Clinicopathological Factors Associated with Incomplete Excision of High-risk Basal Cell Carcinoma
Hannah Ceder, Annie Ekström, Lajla Hadzic, John Paoli
DOI: 10.2340/00015555-3856
Abstract
Research has shown higher rates of incomplete excision among high-risk than low-risk basal cell carcinomas, but data is limited. A single-centre, retrospective study including excised high-risk basal cell carcinomas (type II–III according to the Swedish classification) was performed to determine incomplete excision rates and associated clinicopathological risk factors. Overall, 987 consecutive cases were included. Of these, 203 (20.6%) were incompletely excised. Incomplete excision rates were higher for type III basal cell carcinomas (27.0% vs 17.6% for type II, p < 0.001) and localization on the face and scalp (22.4% vs 14.7% for other locations, p = 0.009), especially on the nose, ear, scalp and periorbital area (28.0–37.0% vs 9.5–16.9% for other locations, p < 0.0001). Circular excisions were also more often incomplete (28.5%) compared with elliptical excisions (17.7%) (p < 0.001). No association was found between incomplete excision rates and tumour size, excision margins, use of a preoperative biopsy or surgeon experience.
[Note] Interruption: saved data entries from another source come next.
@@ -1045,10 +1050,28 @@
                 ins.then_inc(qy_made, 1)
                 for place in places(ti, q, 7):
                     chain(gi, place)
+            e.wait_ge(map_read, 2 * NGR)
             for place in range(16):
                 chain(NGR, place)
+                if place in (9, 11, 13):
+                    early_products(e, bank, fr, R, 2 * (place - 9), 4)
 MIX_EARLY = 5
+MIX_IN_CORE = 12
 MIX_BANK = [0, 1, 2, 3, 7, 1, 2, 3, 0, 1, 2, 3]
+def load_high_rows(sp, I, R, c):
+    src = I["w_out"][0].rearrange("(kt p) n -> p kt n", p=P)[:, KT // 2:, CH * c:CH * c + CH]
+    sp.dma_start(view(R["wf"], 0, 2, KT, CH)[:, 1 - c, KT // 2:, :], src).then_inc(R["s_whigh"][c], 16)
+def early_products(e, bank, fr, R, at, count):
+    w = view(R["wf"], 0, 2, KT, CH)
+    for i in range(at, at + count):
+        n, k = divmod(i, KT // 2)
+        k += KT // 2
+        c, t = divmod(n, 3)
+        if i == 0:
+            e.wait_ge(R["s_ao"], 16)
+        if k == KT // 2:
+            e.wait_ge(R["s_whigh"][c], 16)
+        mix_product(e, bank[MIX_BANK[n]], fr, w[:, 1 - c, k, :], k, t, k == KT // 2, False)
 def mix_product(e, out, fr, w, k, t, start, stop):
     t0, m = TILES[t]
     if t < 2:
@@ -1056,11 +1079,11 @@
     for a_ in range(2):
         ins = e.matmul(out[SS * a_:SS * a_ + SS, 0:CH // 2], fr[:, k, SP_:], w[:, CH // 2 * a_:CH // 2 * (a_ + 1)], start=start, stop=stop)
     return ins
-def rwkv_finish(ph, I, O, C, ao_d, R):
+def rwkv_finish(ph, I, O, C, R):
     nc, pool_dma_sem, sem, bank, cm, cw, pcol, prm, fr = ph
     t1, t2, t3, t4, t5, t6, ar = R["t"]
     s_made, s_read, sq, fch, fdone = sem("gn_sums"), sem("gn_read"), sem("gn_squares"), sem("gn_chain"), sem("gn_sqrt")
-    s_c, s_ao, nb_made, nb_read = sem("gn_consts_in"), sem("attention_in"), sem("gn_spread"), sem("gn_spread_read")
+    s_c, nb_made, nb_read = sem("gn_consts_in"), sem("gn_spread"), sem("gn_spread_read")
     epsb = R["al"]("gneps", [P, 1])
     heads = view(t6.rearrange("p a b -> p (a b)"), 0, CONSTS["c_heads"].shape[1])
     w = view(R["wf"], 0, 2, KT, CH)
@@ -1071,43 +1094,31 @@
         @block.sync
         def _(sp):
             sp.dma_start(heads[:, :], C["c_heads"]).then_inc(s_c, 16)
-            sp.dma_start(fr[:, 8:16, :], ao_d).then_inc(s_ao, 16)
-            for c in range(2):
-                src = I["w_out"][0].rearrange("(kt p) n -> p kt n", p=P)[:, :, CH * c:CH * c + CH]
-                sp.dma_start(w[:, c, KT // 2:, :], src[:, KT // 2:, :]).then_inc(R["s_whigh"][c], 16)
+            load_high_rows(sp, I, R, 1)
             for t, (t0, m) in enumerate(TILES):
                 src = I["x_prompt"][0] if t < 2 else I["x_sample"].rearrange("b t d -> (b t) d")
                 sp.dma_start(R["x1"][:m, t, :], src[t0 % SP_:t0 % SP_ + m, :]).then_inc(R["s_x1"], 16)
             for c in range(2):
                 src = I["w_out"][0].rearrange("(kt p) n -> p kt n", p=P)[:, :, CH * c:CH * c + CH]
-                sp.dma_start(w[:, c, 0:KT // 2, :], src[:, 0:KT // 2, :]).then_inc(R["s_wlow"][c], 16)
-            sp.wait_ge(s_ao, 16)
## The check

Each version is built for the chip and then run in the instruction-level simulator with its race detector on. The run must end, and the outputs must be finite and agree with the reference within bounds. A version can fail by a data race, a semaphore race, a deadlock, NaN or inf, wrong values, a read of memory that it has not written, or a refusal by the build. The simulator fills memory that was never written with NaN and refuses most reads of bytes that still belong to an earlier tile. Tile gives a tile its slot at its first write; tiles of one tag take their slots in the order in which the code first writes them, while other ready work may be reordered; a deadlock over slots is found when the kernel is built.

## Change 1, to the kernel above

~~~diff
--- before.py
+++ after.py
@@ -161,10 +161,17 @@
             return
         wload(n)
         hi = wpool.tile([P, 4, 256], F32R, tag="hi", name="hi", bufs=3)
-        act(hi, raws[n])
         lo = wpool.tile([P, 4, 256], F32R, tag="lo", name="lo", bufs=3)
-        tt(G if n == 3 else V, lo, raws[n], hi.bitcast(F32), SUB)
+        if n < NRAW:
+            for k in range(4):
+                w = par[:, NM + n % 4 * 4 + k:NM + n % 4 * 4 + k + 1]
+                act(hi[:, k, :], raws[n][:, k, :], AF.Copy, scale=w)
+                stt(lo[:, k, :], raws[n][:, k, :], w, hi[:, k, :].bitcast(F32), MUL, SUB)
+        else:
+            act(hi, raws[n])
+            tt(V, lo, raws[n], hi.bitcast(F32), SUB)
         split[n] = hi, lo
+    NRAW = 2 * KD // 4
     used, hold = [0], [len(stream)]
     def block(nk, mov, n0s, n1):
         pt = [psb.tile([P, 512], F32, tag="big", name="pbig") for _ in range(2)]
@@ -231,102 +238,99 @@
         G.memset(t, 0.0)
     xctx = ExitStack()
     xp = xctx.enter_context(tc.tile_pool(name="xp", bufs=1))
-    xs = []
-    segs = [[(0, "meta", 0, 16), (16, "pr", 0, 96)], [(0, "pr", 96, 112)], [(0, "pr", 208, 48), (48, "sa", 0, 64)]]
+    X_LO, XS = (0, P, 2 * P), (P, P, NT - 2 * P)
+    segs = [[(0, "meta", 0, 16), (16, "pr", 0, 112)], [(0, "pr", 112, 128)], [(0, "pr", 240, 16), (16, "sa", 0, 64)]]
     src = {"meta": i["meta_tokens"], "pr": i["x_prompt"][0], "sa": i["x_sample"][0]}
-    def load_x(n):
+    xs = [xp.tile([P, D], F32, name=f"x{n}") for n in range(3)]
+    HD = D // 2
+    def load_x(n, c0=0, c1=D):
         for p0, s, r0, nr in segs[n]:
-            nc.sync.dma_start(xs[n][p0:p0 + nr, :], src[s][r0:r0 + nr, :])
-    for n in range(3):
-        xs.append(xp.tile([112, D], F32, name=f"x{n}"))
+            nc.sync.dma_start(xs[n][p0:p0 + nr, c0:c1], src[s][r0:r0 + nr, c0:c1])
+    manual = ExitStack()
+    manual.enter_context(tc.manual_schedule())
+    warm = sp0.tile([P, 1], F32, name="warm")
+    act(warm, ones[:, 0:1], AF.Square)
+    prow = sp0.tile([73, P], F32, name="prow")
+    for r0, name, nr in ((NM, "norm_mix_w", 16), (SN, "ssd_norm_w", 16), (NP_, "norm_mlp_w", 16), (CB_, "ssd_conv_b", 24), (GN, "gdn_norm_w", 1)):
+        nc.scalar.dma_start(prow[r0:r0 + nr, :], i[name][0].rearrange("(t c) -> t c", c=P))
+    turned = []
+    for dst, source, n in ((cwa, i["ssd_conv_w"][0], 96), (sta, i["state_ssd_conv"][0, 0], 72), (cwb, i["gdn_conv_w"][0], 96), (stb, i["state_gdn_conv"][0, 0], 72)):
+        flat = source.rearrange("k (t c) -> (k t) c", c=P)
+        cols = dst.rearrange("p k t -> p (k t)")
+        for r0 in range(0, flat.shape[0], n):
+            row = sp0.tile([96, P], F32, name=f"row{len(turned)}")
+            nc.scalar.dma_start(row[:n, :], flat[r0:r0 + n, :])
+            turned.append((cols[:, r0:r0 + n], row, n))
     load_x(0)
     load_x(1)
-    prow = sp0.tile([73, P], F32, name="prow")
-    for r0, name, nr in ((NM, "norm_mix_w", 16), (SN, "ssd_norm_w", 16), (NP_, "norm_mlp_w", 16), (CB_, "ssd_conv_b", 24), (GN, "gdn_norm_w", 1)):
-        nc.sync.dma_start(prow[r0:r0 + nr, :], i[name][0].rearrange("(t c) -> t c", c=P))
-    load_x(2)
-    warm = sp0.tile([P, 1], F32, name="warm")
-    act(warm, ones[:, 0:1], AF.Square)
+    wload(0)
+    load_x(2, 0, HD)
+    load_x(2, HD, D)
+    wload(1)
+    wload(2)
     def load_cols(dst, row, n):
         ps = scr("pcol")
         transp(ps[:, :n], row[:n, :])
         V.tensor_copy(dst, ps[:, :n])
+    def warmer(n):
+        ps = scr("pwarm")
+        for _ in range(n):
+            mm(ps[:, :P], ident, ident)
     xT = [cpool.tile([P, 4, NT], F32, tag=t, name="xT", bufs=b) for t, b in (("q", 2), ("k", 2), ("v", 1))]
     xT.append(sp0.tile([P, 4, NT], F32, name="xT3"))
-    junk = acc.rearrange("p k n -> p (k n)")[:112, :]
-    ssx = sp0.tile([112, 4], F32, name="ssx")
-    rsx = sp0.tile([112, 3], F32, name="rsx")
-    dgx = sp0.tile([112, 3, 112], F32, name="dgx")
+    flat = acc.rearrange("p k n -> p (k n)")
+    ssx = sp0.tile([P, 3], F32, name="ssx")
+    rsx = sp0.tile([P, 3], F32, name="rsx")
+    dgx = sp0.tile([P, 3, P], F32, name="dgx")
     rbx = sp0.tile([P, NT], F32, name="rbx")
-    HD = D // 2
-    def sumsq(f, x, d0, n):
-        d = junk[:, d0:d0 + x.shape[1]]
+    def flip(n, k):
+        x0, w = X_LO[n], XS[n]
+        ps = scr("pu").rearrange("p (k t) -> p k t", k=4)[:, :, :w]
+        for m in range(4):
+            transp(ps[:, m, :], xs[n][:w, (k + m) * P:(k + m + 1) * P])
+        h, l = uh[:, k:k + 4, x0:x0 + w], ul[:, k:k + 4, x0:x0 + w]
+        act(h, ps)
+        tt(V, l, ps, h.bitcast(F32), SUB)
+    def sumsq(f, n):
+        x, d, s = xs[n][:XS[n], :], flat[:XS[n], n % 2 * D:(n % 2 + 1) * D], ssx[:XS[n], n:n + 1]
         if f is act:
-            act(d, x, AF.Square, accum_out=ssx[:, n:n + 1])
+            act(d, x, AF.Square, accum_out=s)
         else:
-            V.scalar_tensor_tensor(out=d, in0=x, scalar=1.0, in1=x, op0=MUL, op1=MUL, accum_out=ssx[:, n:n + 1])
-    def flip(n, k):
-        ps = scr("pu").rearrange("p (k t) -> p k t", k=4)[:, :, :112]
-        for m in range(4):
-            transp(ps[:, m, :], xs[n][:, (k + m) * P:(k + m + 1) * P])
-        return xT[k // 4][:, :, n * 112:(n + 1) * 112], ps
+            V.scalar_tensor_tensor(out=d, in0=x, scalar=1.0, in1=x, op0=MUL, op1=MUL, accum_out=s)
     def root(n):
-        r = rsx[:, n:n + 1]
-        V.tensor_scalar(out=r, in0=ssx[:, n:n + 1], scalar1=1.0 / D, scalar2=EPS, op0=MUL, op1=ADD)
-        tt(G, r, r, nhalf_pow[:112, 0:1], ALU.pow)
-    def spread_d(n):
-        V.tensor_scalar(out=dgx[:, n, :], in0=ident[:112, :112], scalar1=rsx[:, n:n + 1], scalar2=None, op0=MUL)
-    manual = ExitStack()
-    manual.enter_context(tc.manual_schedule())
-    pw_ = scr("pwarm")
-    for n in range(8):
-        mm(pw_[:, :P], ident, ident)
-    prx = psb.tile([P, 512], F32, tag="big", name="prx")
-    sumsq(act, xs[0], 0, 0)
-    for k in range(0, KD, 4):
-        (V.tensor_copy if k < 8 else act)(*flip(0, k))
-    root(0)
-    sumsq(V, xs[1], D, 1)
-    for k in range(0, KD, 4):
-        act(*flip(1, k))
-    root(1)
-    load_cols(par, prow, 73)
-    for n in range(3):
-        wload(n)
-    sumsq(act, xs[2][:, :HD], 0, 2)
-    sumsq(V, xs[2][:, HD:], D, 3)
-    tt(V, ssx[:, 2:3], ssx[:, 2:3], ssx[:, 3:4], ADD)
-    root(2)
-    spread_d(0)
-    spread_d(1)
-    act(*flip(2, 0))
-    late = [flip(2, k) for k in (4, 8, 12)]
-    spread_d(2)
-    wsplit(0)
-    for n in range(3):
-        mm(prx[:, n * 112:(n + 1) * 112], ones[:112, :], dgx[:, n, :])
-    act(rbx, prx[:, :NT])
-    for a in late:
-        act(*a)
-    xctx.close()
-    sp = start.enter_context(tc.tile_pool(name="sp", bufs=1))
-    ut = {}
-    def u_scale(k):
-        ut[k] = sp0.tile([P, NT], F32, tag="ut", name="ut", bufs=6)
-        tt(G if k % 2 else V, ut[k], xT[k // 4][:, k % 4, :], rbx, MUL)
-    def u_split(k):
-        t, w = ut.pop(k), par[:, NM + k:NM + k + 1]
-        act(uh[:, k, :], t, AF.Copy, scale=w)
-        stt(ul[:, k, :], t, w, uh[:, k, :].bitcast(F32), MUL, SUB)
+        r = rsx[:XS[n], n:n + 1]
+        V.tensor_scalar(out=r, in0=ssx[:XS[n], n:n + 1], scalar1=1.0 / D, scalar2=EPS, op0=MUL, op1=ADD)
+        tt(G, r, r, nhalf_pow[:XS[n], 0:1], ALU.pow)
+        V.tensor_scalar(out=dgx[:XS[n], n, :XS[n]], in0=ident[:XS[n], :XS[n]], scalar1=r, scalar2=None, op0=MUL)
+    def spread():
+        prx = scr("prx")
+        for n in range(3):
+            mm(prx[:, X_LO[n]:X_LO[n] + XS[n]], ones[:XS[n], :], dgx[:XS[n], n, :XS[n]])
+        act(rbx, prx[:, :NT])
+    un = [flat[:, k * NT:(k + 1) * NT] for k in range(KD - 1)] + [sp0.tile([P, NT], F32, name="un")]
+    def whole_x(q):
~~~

Mohs micrographic surgery should be used more often for type II–III basal cell carcinomas on the face and scalp.
Significance
Due to aggressive and destructive local growth, complete surgical removal of high-risk basal cell carcinoma is of utmost importance and should preferably be accomplished at the first attempt. This study found that as much as one-fifth of these tumours were incompletely excised when traditional surgical excision was used. The most important factor associated with incomplete excision was tumour location. Higher incomplete excision rates were seen in the face and scalp, especially on the nose, ear, scalp and periorbital area. Using Mohs micrographic surgery more often in these areas would limit treatment failure.